The Tao's actions are those a Master should strive for. Consider this a plug for open source development.


In the beginning was the Tao.
All things issue from it;
all things return to it.

To find the origin,
trace back the manifestations.
When you recognize the children
and find the mother,
you will be free of sorrow.

If you close your mind in judgments
and traffic with desires,
you heart will be troubled.
If you keep your mind from juding
and aren't led by the senses,
your heart will find peace.

Seeing into darkness is clarity.
Knowing how to yield is strength.
Use your own light
and return to the source of light.
This is called practicing eternity.

Finding the origin is a coping strategy but I don't think it really removes sorrow.

Judging in this context is about judging the worth of people, yourself, etc. It is not possible or proper to delay judgment on everything. Nor should you be taken in by your desires, especially your primitive ones which lead to irrational behavior and long term misery. Use your brain and you'll find peace.


The great Way is easy,
yet people prefer the side paths.
Be aware when things are out of balance.
Stay centered within the Tao.

When rich speculators prosper
While farmers lose their land;
when government officials spend money
on weapons instead of cures;
when the upper class is extravagant and irresponsible
while the poor have nowhere to turn-
all this is robbery and chaos.
It is not in keeping with the Tao.

Consider the Narcissism of small differences and how it can destroy people not at all that different. I'll present Python, Perl, and Ruby as languages people argue about. I'll present the eternal debate of vim vs. emacs. While each is quite different they are all really similar, the differences are minor rather than major. It is the case with many social movements and governing ideas. Often we all want one thing but disagree on the implementation.

The US is very much not in keeping with the Tao. A lot of the megarich are there by betting and setting up intricate networks among multiple entities to funnel the maximum funds to those on top. While people are losing their houses, the home lending agencies are still around (and in fact have in part been given tax payer money). People cry out for the government to fund certain programs, but everyone sees the government budget is already stretched, and yet no one wants to mention cutting the gross military spending. This is really chaotic, hopefully it will sort out before long.


Whoever is planted in the Tao
will not be rooted up.
Whoever embraces the Tao
will not slip away.
Her name will be held in honor
from generation to generation.

Let the Tao be present in your life
and you will become genuine.
Let it be present in your family
and your family will flourish.
Let it be present in your country
and your country will be an example
to all countries in the world.
Let it be present in the universe
and the universe will sing.

How do I know this is true?
By looking inside myself.

Sound advice.
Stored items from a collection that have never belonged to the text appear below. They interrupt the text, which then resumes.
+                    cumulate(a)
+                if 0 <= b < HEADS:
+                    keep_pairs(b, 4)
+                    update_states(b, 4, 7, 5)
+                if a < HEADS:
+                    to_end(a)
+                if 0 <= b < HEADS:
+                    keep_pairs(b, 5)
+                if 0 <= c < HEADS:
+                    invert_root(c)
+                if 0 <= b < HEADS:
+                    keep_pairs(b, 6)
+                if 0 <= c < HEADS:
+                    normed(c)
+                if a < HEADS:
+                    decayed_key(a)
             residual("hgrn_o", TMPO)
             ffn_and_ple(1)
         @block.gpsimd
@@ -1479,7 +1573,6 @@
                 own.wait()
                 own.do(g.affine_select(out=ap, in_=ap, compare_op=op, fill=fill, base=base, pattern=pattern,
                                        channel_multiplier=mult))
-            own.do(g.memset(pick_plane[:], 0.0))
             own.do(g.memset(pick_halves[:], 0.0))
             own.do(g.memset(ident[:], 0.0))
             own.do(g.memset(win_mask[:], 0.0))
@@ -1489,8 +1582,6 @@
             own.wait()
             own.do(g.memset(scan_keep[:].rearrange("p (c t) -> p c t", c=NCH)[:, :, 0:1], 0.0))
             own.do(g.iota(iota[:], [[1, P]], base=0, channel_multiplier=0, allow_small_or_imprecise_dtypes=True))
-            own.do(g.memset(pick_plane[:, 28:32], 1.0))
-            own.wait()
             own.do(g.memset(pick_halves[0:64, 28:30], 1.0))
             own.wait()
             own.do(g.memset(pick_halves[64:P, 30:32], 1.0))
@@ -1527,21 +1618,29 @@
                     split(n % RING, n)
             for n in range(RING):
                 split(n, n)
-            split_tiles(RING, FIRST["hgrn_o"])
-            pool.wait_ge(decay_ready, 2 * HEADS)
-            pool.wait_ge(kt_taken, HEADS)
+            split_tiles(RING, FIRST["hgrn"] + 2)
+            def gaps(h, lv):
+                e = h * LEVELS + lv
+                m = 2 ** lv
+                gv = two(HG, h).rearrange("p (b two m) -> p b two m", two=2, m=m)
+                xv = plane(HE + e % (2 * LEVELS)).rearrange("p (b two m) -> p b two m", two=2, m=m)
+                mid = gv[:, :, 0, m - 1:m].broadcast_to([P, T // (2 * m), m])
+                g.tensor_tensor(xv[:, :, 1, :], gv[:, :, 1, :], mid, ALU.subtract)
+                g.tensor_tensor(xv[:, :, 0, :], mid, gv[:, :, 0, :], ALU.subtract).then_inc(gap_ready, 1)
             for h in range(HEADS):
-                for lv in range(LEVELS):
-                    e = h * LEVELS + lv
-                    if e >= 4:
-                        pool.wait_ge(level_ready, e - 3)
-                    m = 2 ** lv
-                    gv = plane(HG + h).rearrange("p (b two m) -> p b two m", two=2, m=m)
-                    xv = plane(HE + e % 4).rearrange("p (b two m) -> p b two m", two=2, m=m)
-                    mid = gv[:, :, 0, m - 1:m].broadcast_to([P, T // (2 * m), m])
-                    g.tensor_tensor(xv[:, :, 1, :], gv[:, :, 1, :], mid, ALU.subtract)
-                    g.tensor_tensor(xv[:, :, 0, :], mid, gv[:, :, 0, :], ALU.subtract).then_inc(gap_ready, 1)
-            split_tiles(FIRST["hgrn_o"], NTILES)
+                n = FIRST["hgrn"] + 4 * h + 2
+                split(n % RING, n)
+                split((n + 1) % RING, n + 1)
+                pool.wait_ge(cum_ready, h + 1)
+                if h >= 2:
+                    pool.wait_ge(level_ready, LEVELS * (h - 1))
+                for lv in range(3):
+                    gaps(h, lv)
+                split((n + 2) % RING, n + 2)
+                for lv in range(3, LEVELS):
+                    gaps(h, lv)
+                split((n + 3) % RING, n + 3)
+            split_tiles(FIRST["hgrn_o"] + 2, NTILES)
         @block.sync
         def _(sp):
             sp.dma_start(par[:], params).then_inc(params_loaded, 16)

Though the introspective argument isn't very strong, nevertheless if you look at history you'll find that successful cultures embody more pieces of the Tao than the dark ones.
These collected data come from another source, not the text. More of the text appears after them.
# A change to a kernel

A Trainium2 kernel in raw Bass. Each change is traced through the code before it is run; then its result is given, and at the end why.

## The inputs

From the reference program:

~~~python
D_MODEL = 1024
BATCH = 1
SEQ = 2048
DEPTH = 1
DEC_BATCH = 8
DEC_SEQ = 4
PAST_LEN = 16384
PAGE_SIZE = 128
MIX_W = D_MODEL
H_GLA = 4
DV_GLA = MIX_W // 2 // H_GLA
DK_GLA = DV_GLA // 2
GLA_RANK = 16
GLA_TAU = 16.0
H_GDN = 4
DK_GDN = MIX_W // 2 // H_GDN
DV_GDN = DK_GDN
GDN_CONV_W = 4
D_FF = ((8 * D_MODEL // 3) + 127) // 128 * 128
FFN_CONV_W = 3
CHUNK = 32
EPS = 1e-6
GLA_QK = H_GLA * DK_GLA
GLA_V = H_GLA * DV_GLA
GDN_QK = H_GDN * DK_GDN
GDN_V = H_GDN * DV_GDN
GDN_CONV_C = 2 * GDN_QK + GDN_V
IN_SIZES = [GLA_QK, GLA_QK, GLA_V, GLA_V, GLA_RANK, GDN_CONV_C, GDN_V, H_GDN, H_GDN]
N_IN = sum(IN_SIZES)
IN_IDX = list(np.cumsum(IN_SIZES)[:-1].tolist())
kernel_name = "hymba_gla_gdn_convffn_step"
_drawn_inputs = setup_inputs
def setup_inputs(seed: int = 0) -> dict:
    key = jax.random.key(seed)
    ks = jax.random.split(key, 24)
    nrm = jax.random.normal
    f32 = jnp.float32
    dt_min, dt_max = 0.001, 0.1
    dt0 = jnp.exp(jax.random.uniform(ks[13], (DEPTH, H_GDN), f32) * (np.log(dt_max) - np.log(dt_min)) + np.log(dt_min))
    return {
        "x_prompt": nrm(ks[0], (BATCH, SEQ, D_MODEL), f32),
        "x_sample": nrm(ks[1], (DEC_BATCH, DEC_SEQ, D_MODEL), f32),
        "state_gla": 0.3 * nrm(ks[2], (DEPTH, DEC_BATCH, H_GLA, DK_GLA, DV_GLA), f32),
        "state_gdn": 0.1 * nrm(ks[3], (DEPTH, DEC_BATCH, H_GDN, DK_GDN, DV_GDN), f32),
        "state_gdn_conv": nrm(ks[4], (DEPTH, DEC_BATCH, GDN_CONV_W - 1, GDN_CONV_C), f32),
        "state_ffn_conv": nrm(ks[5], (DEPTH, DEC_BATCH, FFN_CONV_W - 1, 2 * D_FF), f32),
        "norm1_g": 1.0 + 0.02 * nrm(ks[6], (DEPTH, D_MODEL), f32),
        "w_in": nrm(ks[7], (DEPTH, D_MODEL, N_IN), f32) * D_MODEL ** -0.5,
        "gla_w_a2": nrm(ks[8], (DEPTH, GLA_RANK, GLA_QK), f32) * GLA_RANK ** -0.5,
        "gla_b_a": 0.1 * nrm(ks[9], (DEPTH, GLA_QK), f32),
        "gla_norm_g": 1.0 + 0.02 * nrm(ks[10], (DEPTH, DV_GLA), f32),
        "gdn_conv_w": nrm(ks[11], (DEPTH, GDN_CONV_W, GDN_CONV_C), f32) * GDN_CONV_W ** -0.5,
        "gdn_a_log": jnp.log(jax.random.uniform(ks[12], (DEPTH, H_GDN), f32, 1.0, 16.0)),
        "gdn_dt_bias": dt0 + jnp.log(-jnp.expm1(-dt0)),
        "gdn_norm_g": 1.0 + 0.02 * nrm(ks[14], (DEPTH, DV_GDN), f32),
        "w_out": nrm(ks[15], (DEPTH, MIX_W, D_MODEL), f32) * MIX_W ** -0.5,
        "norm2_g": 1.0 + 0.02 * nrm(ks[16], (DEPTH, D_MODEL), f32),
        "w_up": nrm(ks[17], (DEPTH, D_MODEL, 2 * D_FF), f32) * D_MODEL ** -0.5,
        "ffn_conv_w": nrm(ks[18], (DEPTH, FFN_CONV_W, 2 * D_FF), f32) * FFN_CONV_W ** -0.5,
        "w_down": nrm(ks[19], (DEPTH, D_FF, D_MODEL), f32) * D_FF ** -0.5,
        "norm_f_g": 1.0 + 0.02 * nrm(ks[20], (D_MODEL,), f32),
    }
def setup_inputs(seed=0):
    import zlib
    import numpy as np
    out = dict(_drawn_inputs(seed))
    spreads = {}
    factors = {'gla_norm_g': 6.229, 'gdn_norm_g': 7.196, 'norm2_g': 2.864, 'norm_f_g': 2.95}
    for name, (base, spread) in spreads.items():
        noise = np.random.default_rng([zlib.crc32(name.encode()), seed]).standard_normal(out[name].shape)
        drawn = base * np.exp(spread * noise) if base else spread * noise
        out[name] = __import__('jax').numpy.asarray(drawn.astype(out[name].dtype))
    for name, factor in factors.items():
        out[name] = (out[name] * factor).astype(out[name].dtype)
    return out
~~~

He who is in harmony with the Tao
is like a newborn child.
Its bones are soft, its muscles are weak,
but its grip is powerful.
It doesn't know about the union
of male and female,
yet its penis can stand erect,
so intense is its vital power.
It can scream its head off all day,
yet it never becomes hoarse,
so complete is its harmony.

The Master's power is like this.
He lets all things come and go
effortlessly, without desire.
He never expects results;
thus he is never disappointed.
He is never disappointed;
thus his spirit never grows old.

In harmony with the Tao, your instincts become proper. This is the fourth stage of competence, unconscious competence. When you can do some reasonably complex task (like riding a bike) you are unconsciously competent.

I want the vocal chords of a baby! I get hoarse quickly if I shout.

People focus their thoughts in the "results tank" but not in the "effort tank" or the "action tank". It's always "I want money!" not "I will learn a valuable skill and start working to use this skill.